Raven moved from Kansas City to Colorado last year and decided on Broomfield as the site for its pilot facility. Herren said the company just started shipping its first parts for rocket motors.
When the company was looking at relocating to Colorado, Herren said state officials and the people in the industry reached out. He said OEDIT briefed him on available grants.
The company landed a $250,000 advanced industries grant from OEDIT. Last year, the Colorado Economic Development Commission approved up to $5.8 million in job growth tax incentives over eight years for the company. The tax credits are contingent on meeting job creation and salary requirements.
“There have been a lot of examples of successful startups before us to kind of give us that level of confidence,” Herren said.
But it’s also good to have the kind of major aerospace companies found in Colorado because they draw investors, other companies and government interests, he said.
Polis and Lieberman stressed the benefits that Colorado’s research universities, federal laboratories and the density of tech and aerospace companies offer businesses looking to relocate or expand. Denver International Airport is an important asset, Polis said.

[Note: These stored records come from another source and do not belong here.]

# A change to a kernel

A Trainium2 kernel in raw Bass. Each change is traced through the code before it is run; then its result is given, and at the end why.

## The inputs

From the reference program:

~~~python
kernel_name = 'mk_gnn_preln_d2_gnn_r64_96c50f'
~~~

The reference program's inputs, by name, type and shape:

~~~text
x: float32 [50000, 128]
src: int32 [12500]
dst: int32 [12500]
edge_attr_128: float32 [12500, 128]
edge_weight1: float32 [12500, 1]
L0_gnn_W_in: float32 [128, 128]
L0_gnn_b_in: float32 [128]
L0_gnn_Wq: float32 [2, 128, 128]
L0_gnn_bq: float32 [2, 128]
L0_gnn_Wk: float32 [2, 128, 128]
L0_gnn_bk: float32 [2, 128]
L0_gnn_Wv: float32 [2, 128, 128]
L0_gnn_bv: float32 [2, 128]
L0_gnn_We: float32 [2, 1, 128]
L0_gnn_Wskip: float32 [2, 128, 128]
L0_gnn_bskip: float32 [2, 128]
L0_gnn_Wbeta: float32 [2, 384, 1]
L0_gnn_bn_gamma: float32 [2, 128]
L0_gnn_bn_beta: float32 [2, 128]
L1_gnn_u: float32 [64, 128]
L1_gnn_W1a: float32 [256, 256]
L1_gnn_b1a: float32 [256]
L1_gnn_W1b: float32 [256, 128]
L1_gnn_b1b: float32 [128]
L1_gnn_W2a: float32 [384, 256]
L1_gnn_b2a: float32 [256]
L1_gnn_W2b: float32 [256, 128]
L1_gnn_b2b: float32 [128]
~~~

“It’s one of the top North American airports with easy access to both coasts the same day, to Europe,” Polis said. “It’s a good selling point for companies to do international business or business across the United States.”
Colorado is a federally designated technology and innovation hub for the quantum computing industry.
The Colorado Chamber of Commerce Foundation has blamed regulations in the state, the cost of doing business and other problems for what it says are lost opportunities and declining competitiveness. A tracker the foundation released in 2025 said 98 companies represented “lost opportunities” since 2019, including relocations, expansions outside of Colorado and lost site selection opportunities.
According to OEDIT, just two of the state’s expansion programs led 143 businesses to choose to expand in or relocate to Colorado over other locations from 2019 through 2025. The agency said the businesses are poised to create 42,145 new jobs and generate $4.8 billion in wages.
Lieberman said in 2025, $7.46 billion in venture capital flowed into the state, the second-highest amount seen in Colorado.